(Beginning of Data supplied)

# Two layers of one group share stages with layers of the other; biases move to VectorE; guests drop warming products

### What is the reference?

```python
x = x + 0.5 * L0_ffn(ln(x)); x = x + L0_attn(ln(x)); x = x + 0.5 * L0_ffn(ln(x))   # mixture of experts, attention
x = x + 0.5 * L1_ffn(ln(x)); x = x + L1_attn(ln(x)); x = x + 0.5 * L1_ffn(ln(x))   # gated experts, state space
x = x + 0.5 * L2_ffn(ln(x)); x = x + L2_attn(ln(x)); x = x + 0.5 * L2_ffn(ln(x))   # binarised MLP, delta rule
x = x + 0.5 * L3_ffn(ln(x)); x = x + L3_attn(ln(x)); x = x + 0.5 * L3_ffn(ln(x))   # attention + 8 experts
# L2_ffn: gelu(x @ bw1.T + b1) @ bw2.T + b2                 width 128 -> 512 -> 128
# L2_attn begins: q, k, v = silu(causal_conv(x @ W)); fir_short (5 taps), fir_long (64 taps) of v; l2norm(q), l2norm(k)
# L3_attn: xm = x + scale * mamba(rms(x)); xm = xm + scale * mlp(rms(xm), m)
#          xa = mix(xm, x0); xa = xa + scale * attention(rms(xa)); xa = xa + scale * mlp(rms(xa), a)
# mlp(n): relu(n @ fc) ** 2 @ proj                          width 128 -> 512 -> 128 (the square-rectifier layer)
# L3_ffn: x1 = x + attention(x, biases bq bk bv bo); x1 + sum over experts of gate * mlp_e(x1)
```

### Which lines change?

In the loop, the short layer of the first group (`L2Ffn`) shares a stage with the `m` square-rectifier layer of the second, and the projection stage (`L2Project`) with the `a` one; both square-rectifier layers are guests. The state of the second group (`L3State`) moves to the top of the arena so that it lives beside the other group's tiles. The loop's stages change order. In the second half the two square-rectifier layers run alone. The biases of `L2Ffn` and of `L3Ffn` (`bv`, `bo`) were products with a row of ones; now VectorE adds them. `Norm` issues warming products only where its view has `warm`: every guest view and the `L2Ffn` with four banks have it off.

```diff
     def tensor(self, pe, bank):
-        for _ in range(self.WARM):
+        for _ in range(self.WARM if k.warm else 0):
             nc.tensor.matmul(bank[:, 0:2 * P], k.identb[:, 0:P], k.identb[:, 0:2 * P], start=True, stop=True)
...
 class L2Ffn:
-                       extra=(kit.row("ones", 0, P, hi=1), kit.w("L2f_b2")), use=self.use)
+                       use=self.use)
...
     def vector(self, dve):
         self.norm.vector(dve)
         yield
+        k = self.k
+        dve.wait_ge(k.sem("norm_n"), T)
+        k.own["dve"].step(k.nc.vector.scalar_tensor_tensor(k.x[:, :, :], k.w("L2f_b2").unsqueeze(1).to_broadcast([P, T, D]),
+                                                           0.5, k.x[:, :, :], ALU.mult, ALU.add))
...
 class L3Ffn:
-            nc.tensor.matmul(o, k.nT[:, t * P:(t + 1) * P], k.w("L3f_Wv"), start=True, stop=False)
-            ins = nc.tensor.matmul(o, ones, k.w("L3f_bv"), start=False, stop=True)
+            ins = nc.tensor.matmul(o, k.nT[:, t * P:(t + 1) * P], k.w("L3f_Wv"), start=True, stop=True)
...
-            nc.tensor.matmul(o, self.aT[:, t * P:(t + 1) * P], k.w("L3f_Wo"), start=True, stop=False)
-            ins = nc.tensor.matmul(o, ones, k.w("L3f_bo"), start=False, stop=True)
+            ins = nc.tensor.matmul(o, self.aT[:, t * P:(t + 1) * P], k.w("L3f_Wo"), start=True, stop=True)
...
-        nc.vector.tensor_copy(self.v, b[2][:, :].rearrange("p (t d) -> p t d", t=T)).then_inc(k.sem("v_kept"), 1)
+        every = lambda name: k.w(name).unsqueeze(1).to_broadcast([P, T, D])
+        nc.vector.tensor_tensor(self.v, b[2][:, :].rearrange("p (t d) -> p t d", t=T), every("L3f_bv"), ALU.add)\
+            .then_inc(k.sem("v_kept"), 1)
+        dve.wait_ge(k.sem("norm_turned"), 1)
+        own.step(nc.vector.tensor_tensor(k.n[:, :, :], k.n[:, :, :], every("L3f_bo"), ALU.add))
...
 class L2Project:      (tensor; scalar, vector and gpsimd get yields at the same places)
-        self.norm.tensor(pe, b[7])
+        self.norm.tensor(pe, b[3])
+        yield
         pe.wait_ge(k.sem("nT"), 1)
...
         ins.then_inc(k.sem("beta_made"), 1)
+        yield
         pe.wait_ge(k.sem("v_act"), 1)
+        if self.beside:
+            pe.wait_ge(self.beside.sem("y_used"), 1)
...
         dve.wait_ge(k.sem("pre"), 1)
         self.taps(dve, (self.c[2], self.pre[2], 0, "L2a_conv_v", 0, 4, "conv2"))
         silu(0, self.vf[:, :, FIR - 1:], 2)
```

(End of Data supplied)

### What you need to do
Look for the string "width" in the records, and copy every line where it is found.

### Answer space
# L2_ffn: gelu(x @ bw1.T + b1) @ bw2.T + b2                 width 128 -> 512 -> 128
# mlp(n): relu(n @ fc) ** 2 @ proj                          width 128 -> 512 -> 128 (the square-rectifier layer)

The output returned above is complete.